Copy nothing from the entries below except the lines from the one containing "6. Is anything" through the one containing "7. Does the", and copy those exactly.

## Listed entries
========================

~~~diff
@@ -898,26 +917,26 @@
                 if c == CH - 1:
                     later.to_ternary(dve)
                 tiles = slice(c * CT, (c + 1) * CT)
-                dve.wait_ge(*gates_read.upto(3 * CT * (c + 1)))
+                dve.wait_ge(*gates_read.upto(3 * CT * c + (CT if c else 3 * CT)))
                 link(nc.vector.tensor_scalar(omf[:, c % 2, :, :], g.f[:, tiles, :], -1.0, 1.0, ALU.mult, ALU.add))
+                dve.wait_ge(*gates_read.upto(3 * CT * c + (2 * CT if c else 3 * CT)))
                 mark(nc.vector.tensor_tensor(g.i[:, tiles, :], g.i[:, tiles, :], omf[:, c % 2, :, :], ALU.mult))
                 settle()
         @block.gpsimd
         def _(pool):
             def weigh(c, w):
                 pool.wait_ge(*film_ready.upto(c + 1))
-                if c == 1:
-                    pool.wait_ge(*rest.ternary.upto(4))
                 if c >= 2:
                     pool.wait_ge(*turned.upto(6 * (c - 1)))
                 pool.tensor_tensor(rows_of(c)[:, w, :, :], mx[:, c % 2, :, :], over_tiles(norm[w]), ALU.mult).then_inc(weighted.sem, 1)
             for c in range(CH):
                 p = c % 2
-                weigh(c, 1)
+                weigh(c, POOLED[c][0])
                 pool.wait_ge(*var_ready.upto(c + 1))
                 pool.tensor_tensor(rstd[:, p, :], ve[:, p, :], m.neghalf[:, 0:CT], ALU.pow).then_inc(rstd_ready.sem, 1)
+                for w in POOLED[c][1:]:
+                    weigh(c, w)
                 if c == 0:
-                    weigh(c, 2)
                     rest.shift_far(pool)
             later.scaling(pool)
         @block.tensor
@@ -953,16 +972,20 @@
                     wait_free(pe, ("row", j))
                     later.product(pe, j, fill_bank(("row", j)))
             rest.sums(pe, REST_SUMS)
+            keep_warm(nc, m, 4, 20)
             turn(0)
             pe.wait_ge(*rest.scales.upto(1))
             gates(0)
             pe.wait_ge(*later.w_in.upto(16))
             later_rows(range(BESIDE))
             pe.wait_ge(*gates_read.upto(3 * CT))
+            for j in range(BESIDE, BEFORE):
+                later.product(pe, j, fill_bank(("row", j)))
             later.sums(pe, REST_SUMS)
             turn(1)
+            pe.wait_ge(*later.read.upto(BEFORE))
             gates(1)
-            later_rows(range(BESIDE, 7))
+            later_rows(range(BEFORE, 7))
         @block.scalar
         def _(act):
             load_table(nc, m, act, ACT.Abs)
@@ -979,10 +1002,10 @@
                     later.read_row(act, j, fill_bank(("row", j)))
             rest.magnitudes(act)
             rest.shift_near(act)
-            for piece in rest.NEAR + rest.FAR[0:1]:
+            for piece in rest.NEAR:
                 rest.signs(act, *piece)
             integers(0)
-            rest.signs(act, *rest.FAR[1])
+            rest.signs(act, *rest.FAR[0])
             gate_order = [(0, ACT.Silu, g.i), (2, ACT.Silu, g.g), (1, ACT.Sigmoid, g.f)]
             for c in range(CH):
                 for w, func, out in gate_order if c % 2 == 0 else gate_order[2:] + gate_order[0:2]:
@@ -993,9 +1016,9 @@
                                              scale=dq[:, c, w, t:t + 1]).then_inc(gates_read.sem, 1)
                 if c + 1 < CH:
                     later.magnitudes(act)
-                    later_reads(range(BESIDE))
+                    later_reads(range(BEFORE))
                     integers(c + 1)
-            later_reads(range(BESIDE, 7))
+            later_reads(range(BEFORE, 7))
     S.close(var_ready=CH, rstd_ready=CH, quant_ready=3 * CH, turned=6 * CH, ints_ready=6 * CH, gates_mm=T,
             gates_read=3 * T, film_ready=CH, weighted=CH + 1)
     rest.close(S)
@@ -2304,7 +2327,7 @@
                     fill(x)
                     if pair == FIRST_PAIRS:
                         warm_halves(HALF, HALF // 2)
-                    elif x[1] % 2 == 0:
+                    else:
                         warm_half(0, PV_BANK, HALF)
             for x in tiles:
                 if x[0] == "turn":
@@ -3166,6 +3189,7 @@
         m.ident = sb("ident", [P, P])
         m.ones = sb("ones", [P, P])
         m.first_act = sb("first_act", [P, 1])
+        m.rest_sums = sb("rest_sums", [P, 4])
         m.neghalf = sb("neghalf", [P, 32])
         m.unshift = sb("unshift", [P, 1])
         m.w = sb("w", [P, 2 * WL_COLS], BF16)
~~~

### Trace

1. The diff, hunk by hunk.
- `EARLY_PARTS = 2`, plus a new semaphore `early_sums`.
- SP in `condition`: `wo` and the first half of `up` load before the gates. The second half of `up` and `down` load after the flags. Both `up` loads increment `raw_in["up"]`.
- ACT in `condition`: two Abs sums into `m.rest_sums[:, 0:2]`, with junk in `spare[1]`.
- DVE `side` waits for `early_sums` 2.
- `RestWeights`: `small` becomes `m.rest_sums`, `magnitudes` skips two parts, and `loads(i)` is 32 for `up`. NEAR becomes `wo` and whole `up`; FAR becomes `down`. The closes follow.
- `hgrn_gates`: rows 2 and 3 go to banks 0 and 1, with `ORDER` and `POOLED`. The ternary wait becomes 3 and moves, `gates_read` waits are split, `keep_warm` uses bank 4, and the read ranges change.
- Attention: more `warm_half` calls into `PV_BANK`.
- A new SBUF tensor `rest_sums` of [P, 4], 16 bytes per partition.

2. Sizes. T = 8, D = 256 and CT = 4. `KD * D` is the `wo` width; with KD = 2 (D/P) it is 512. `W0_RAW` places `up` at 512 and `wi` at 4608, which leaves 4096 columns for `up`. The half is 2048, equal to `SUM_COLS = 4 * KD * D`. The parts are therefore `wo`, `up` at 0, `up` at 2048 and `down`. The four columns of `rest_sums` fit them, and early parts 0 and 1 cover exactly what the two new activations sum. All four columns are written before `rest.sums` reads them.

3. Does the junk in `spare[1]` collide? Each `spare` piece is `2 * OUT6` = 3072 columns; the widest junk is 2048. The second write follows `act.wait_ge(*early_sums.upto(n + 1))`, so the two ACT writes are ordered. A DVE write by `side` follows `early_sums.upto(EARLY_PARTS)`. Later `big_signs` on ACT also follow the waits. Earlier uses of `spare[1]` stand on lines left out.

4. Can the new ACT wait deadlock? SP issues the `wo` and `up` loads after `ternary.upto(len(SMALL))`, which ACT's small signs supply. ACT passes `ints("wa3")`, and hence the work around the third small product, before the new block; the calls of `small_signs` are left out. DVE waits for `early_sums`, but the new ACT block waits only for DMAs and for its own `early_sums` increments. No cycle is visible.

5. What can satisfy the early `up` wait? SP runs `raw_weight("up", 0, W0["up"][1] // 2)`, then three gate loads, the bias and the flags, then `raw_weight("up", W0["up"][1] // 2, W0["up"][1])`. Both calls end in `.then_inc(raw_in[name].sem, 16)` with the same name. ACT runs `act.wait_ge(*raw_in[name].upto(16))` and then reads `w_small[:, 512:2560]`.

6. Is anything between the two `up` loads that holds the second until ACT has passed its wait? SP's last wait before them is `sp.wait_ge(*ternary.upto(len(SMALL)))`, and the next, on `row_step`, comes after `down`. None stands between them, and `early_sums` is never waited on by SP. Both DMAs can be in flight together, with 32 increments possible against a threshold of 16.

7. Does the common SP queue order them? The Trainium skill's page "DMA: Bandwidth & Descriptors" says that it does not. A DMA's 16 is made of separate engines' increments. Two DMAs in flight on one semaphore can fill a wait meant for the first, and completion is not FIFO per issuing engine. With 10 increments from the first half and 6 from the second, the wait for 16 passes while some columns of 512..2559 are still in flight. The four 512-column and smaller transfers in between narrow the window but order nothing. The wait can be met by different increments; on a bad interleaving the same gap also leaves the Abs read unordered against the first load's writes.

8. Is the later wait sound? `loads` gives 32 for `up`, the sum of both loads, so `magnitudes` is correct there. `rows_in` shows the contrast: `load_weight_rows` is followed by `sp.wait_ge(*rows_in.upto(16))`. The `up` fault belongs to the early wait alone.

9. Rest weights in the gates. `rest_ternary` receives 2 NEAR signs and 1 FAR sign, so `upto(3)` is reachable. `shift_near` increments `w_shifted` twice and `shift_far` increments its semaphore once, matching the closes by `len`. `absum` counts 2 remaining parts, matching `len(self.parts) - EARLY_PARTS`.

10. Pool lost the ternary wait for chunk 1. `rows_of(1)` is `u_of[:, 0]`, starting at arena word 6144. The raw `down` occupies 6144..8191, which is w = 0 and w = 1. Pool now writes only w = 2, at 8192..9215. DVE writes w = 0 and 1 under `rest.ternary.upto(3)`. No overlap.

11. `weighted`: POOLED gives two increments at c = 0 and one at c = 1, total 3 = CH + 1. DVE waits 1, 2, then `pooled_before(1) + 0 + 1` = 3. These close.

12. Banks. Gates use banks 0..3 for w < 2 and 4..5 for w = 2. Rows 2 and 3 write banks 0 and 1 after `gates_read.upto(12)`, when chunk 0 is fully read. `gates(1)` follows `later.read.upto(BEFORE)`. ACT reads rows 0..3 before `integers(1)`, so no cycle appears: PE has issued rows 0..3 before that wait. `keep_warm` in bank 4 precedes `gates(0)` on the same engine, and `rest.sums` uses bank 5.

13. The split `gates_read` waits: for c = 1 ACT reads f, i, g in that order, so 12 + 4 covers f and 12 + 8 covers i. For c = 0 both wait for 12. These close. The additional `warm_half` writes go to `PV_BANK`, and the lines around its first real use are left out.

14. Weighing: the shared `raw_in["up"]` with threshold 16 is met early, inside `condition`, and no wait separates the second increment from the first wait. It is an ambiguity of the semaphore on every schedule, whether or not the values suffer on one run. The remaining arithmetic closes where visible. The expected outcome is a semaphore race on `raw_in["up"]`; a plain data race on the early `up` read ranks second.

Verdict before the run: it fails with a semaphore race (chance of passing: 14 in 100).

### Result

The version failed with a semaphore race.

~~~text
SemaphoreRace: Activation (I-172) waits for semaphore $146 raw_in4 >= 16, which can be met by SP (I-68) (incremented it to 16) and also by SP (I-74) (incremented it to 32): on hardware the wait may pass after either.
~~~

========================

## Solution for this problem
6. Is anything between the two `up` loads that holds the second until ACT has passed its wait? SP's last wait before them is `sp.wait_ge(*ternary.upto(len(SMALL)))`, and the next, on `row_step`, comes after `down`. None stands between them, and `early_sums` is never waited on by SP. Both DMAs can be in flight together, with 32 increments possible against a threshold of 16.

7. Does the common SP queue order them? The Trainium skill's page "DMA: Bandwidth & Descriptors" says that it does not. A DMA's 16 is made of separate engines' increments. Two DMAs in flight on one semaphore can fill a wait meant for the first, and completion is not FIFO per issuing engine. With 10 increments from the first half and 6 from the second, the wait for 16 passes while some columns of 512..2559 are still in flight. The four 512-column and smaller transfers in between narrow the window but order nothing. The wait can be met by different increments; on a bad interleaving the same gap also leaves the Abs read unordered against the first load's writes.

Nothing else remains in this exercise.